But it does have a ton of jokes and puns that kids will not understand. Hell, they aren’t supposed to! This is an R-rated movie! “Don’t get saucy with me, Bearnaise!” “But the servant waits while the master baits.” “Do I have any openings that this man might fit?” Jeez! And really, there’s a lot more inappropriate sex gags littered throughout. And yet, I’ve seen this movie a hundred times, easily. What is the appeal here for kids?? I’ve asked this before, but what do you suppose gets children to latch on to movies and watch them endlessly? My guess is that my parents interspersed these movies that they liked in with the cartoons and whatnot, and we just took them all as films for us, and kept watching them. I’m not even sure if we watched a TV edit of this movie, or the full film. Cripes!
And while I have a hard time objectively looking at this film – it being such a staple in my entire life – I can recognize it’s a bit uneven. The Prehistoric Man bits particularly don’t work, but you’ve still got a pretty game Sid Caesar cavorting around, which is always fun. No, the highlights, clearly, are the grand musical Inquisition – easily the most famous part of the film – and the French Revolution, with Mel doing double duty as the King and his eventual double in case of trouble. In this section you get appearances from greats like Harvey Korman, Spike Milligan, and Cloris Leachman, plus it kinda tries to loop back to the rest of the film, in a wonderfully absurd finale. This isn’t to take away from the other major section of the movie – the Roman Empire – but that one sort of dissolves into sex and gay jokes that feel, oh, pretty grotesquely dated.
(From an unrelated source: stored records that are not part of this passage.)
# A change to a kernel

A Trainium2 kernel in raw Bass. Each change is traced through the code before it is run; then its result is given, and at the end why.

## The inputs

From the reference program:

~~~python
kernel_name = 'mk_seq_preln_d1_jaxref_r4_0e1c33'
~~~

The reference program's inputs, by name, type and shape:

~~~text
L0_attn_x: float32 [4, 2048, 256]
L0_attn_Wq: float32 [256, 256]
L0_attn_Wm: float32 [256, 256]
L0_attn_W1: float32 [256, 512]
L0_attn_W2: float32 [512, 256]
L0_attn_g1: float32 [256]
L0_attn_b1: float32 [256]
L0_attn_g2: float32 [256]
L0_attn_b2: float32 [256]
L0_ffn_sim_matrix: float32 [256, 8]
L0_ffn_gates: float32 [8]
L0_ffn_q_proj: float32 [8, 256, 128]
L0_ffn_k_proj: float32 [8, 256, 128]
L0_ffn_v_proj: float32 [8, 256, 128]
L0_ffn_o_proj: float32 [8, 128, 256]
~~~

Rotten Tomatoes gives it a pretty okay 62%, but I remember critics savaging this movie, in the various movie guides and such we had when I was growing up. I wish I still had a copy of a Leonard Maltin guide, but I want to say he might’ve given it one star? Or a turkey? What was Maltin’s zero score, does anyone remember? Ebert, I recall, also hated it. But maybe people are coming around now? Do we have Mel Brooks rose colored glasses as the years go by? Hell, is The Twelve Chairs actually watchable? I think I’ve only seen it once and did not care for it. Best get it on the To-(Re)Watch list!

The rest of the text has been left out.